> Data extract
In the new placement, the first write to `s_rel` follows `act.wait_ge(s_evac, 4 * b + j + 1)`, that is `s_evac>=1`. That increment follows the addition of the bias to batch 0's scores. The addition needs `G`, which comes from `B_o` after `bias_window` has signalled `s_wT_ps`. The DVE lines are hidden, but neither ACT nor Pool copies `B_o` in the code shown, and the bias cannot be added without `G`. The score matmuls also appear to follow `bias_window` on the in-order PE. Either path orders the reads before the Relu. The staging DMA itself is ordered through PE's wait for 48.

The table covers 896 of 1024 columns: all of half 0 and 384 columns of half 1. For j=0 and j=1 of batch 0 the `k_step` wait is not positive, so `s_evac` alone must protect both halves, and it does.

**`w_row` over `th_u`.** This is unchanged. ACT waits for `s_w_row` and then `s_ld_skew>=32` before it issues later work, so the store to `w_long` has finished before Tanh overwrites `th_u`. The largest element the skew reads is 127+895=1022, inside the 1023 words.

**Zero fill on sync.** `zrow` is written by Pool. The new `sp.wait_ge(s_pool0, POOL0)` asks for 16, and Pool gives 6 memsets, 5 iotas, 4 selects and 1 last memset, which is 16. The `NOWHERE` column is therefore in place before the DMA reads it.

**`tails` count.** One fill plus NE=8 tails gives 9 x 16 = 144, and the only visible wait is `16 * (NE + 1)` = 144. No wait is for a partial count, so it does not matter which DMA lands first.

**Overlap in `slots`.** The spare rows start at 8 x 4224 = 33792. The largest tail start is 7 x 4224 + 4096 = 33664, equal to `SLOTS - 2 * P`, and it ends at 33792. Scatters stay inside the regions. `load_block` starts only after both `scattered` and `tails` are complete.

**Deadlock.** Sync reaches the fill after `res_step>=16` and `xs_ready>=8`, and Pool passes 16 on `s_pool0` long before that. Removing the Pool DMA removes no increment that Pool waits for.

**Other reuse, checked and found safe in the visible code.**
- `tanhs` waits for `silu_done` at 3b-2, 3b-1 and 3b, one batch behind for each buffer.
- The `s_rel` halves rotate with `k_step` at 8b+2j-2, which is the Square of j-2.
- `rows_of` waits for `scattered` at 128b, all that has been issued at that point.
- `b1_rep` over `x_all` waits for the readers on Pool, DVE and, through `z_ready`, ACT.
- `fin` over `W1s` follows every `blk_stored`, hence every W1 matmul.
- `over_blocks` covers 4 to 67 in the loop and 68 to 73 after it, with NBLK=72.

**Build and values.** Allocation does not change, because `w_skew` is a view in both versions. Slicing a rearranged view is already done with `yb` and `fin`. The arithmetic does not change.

...

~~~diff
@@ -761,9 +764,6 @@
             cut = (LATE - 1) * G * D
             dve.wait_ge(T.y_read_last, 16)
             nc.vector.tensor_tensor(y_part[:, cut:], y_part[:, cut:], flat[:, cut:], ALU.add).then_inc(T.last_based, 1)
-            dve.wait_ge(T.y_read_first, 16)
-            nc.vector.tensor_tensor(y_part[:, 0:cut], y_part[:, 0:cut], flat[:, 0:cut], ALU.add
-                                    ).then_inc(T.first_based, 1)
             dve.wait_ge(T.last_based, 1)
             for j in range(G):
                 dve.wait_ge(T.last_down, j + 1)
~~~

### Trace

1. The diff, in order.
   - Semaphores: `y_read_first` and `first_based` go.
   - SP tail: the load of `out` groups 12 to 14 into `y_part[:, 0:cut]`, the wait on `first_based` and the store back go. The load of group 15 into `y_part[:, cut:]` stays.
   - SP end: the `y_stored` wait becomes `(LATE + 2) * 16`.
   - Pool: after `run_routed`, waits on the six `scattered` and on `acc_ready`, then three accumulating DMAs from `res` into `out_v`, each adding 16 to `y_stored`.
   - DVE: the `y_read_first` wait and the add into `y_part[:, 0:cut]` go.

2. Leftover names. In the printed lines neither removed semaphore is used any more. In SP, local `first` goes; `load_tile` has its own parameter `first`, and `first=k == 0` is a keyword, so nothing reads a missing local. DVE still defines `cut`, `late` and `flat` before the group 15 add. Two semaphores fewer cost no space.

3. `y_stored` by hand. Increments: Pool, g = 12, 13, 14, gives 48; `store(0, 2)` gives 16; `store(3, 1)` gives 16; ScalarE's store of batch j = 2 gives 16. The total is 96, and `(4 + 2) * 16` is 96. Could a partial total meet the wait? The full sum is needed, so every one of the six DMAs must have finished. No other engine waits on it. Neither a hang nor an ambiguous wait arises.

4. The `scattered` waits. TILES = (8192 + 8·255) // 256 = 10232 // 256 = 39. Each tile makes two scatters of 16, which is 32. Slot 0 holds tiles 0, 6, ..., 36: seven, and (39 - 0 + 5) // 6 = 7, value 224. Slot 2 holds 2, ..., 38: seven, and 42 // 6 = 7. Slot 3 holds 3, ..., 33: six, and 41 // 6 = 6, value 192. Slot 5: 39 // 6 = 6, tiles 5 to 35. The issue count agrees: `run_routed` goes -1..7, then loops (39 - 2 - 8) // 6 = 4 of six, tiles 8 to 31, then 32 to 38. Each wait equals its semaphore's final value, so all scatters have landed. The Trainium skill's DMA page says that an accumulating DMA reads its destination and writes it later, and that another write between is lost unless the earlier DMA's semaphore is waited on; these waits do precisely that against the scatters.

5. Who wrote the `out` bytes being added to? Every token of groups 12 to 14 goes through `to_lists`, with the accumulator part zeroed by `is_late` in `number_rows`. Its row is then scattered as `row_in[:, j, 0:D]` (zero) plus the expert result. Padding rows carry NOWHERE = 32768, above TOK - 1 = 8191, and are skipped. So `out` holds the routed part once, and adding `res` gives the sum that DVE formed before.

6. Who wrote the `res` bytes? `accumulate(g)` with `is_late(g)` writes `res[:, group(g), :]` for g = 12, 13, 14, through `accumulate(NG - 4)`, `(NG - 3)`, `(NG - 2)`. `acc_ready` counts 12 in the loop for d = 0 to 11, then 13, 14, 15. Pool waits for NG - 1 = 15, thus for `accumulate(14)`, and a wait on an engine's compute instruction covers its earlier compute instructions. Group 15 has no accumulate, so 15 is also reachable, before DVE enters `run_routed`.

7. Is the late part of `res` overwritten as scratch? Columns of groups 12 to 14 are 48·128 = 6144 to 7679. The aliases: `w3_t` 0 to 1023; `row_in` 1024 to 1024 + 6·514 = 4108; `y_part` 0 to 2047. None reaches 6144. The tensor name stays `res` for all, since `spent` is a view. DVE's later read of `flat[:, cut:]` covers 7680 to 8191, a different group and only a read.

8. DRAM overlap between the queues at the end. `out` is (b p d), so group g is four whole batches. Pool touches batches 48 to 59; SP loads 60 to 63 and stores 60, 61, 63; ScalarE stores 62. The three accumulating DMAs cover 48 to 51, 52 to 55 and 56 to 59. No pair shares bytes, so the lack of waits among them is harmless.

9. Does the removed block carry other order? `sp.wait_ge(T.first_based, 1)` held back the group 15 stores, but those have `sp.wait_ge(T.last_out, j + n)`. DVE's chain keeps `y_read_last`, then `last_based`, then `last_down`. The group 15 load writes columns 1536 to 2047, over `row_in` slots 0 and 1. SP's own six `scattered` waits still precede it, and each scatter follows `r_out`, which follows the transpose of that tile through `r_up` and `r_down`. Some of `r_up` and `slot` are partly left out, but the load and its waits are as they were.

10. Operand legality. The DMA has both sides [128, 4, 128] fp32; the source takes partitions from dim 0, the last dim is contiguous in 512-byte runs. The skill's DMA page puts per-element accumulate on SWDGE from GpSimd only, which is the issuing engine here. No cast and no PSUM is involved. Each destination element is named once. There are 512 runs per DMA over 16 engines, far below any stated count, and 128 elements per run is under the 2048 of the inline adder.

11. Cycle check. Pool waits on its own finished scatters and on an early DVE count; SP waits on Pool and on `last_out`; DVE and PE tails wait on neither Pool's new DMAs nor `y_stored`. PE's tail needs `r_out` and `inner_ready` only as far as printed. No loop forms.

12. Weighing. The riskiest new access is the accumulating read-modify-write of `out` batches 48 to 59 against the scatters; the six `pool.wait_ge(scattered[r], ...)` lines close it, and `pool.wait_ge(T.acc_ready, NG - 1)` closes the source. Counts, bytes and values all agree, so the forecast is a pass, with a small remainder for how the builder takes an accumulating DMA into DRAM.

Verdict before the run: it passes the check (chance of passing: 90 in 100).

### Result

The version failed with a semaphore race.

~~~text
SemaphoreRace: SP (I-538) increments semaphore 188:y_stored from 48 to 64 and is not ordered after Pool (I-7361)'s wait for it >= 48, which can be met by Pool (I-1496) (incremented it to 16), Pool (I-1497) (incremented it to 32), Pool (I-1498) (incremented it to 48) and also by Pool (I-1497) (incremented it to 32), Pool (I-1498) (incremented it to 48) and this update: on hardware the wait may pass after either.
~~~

...

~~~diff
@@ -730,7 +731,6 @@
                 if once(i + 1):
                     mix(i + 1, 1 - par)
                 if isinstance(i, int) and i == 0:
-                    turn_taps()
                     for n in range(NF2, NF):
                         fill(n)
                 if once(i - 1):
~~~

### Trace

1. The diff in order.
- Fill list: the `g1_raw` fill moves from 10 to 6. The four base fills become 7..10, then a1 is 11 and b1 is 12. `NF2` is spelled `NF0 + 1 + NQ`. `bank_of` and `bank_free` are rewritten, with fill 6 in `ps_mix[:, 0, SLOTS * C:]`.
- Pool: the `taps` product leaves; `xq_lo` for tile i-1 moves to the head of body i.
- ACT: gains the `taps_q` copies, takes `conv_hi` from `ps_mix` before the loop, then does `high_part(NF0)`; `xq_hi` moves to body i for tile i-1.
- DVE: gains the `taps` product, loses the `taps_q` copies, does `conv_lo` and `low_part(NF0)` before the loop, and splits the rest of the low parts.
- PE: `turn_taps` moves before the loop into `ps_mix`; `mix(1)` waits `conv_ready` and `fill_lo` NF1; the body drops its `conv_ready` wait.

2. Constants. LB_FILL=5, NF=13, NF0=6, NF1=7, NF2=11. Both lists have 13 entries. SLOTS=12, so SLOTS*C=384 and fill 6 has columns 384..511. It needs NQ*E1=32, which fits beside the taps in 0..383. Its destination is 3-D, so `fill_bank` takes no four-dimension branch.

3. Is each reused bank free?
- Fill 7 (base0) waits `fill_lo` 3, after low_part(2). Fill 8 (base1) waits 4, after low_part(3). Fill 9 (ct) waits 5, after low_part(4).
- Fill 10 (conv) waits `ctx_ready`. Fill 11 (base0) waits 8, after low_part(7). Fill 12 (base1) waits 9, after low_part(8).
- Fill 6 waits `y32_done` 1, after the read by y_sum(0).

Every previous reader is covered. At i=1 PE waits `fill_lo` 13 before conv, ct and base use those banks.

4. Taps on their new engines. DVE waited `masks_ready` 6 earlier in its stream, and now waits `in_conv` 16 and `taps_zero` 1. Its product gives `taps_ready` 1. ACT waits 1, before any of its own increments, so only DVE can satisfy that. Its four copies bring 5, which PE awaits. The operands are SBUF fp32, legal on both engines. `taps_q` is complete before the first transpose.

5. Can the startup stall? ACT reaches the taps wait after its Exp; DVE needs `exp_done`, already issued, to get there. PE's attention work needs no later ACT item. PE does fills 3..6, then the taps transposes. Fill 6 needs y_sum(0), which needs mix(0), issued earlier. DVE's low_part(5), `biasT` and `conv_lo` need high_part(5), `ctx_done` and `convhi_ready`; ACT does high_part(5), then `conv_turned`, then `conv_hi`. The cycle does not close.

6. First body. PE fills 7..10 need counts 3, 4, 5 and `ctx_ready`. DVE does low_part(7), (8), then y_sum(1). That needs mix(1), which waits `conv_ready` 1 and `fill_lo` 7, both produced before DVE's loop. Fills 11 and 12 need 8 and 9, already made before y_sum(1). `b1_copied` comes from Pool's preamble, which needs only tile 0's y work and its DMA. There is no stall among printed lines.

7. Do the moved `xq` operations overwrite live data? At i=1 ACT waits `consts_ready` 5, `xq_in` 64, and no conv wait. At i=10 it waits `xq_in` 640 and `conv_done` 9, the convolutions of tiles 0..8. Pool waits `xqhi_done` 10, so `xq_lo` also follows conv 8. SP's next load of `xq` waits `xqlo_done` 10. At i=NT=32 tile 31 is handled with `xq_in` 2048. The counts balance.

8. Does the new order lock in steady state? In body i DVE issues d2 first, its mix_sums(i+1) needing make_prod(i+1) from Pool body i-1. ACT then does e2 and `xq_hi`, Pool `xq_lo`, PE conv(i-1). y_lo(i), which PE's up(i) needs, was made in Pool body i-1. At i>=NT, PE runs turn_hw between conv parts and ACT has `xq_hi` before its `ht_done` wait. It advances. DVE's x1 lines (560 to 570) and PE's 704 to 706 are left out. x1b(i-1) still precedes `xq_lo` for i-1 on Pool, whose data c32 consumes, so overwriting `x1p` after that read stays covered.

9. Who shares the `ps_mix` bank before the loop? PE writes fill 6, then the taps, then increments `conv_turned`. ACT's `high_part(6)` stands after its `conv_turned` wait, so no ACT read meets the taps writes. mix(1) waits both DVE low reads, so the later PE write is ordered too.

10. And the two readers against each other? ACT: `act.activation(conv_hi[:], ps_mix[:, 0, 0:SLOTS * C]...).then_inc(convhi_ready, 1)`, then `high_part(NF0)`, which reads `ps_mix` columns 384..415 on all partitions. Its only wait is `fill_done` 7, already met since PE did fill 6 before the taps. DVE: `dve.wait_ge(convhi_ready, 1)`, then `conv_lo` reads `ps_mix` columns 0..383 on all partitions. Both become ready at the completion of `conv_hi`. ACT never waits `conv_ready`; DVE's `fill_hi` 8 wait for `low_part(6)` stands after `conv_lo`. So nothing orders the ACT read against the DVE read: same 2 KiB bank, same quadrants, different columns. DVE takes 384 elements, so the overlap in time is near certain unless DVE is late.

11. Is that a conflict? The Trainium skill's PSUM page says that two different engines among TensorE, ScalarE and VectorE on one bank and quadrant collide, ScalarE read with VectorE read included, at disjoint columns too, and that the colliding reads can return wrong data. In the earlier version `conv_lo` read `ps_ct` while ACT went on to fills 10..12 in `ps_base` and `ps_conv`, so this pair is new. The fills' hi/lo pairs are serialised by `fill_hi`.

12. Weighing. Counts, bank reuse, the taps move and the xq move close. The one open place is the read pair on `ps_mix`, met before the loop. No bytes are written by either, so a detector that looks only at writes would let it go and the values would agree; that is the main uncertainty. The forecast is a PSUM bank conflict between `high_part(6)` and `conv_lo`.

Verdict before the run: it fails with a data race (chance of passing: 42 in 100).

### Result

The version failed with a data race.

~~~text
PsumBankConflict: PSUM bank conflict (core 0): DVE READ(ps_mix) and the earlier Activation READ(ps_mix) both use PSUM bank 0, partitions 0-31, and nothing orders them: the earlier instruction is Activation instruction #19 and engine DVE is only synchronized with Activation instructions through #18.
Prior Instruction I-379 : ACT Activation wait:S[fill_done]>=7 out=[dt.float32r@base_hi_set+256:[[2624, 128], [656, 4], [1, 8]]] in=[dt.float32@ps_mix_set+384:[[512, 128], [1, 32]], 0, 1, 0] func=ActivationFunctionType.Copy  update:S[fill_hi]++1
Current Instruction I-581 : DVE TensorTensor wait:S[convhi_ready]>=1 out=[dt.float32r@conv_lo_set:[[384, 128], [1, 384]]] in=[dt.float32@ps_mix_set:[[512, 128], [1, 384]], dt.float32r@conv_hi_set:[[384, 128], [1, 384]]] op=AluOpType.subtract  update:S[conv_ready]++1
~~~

> What the task requires
Transcribe each line of the data above, unaltered, from the one where "5. Can the startup" appears to the one where "7. Do the moved" appears, inclusive of both.

> Solution below
5. Can the startup stall? ACT reaches the taps wait after its Exp; DVE needs `exp_done`, already issued, to get there. PE's attention work needs no later ACT item. PE does fills 3..6, then the taps transposes. Fill 6 needs y_sum(0), which needs mix(0), issued earlier. DVE's low_part(5), `biasT` and `conv_lo` need high_part(5), `ctx_done` and `convhi_ready`; ACT does high_part(5), then `conv_turned`, then `conv_hi`. The cycle does not close.

6. First body. PE fills 7..10 need counts 3, 4, 5 and `ctx_ready`. DVE does low_part(7), (8), then y_sum(1). That needs mix(1), which waits `conv_ready` 1 and `fill_lo` 7, both produced before DVE's loop. Fills 11 and 12 need 8 and 9, already made before y_sum(1). `b1_copied` comes from Pool's preamble, which needs only tile 0's y work and its DMA. There is no stall among printed lines.

7. Do the moved `xq` operations overwrite live data? At i=1 ACT waits `consts_ready` 5, `xq_in` 64, and no conv wait. At i=10 it waits `xq_in` 640 and `conv_done` 9, the convolutions of tiles 0..8. Pool waits `xqhi_done` 10, so `xq_lo` also follows conv 8. SP's next load of `xq` waits `xqlo_done` 10. At i=NT=32 tile 31 is handled with `xq_in` 2048. The counts balance.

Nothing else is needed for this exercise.